AIM OF THE TASK: Go through the entries below and copy every line that holds the word "scale".

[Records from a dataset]
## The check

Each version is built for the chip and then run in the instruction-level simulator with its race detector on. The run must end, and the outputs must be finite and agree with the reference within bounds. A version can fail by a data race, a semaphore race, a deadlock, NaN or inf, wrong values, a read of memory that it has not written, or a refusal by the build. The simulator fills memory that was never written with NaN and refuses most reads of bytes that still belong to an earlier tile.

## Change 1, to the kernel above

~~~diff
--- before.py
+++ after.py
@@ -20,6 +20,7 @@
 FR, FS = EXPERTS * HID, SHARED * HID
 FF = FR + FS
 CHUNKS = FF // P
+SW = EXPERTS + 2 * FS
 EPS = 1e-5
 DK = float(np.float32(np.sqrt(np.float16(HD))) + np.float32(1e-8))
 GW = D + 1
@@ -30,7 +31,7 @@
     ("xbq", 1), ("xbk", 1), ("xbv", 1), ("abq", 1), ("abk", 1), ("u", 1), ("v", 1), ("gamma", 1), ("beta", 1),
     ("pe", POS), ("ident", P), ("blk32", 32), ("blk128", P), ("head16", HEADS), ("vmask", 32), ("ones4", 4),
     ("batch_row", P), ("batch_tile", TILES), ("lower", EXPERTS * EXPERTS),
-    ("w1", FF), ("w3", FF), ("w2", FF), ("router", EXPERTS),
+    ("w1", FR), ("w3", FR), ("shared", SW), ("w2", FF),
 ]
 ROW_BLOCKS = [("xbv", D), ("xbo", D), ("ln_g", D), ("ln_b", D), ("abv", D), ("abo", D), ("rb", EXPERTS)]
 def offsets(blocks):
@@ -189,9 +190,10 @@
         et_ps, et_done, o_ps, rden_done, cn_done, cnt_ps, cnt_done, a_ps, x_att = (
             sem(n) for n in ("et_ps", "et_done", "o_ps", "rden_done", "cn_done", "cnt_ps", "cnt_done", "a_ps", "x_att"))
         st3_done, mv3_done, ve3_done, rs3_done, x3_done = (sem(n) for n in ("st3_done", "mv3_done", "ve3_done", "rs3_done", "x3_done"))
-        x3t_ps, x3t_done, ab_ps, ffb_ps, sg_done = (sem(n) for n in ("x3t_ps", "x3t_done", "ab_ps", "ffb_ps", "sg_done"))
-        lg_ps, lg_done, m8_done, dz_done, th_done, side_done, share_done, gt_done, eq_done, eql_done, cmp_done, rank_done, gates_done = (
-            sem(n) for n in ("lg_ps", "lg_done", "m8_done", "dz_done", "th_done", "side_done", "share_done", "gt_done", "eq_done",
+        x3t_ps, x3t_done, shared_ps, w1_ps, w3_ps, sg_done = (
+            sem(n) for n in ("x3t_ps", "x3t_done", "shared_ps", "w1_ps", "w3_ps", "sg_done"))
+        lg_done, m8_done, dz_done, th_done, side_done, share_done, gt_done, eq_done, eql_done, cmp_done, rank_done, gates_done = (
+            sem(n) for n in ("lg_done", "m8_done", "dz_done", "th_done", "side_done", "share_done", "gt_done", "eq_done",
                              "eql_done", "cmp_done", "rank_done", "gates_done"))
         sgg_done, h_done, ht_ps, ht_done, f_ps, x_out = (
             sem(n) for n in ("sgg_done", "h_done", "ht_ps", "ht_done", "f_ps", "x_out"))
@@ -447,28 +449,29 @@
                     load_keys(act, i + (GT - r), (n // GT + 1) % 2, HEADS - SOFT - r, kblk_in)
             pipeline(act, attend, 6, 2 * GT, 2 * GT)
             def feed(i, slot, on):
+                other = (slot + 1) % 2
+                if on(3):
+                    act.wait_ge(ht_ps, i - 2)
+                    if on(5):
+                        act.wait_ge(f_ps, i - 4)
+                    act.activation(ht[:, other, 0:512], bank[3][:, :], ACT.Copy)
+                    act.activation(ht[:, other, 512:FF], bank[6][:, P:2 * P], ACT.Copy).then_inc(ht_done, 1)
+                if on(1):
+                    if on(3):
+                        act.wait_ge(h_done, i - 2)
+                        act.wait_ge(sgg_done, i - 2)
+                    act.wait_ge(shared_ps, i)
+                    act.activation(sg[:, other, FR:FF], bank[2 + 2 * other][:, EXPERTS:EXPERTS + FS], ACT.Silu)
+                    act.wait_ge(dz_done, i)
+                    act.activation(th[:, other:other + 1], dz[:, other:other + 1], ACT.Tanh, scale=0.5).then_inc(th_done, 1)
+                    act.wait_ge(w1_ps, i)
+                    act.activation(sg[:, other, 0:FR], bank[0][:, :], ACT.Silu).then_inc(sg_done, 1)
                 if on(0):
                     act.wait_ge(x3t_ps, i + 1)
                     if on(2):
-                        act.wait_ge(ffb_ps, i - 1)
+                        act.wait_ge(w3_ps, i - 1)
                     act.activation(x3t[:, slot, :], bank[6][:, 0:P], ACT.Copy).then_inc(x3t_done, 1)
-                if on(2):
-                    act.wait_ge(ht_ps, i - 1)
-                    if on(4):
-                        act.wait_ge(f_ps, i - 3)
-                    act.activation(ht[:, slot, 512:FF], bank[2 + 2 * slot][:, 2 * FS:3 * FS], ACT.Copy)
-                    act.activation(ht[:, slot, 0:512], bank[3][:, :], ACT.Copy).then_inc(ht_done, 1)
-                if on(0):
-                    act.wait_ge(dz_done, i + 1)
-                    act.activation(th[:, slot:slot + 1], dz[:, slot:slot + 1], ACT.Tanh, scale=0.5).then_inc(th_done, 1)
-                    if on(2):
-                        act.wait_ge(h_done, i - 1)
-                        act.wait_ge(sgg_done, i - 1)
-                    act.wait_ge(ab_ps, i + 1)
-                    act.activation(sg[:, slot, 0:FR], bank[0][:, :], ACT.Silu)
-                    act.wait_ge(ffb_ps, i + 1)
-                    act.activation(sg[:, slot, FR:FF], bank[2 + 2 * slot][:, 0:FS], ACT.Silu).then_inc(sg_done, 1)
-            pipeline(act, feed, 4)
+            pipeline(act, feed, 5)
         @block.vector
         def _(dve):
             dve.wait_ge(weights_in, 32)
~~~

ANSWER TO THE PROBLEM:
+                    act.activation(th[:, other:other + 1], dz[:, other:other + 1], ACT.Tanh, scale=0.5).then_inc(th_done, 1)
-                    act.activation(th[:, slot:slot + 1], dz[:, slot:slot + 1], ACT.Tanh, scale=0.5).then_inc(th_done, 1)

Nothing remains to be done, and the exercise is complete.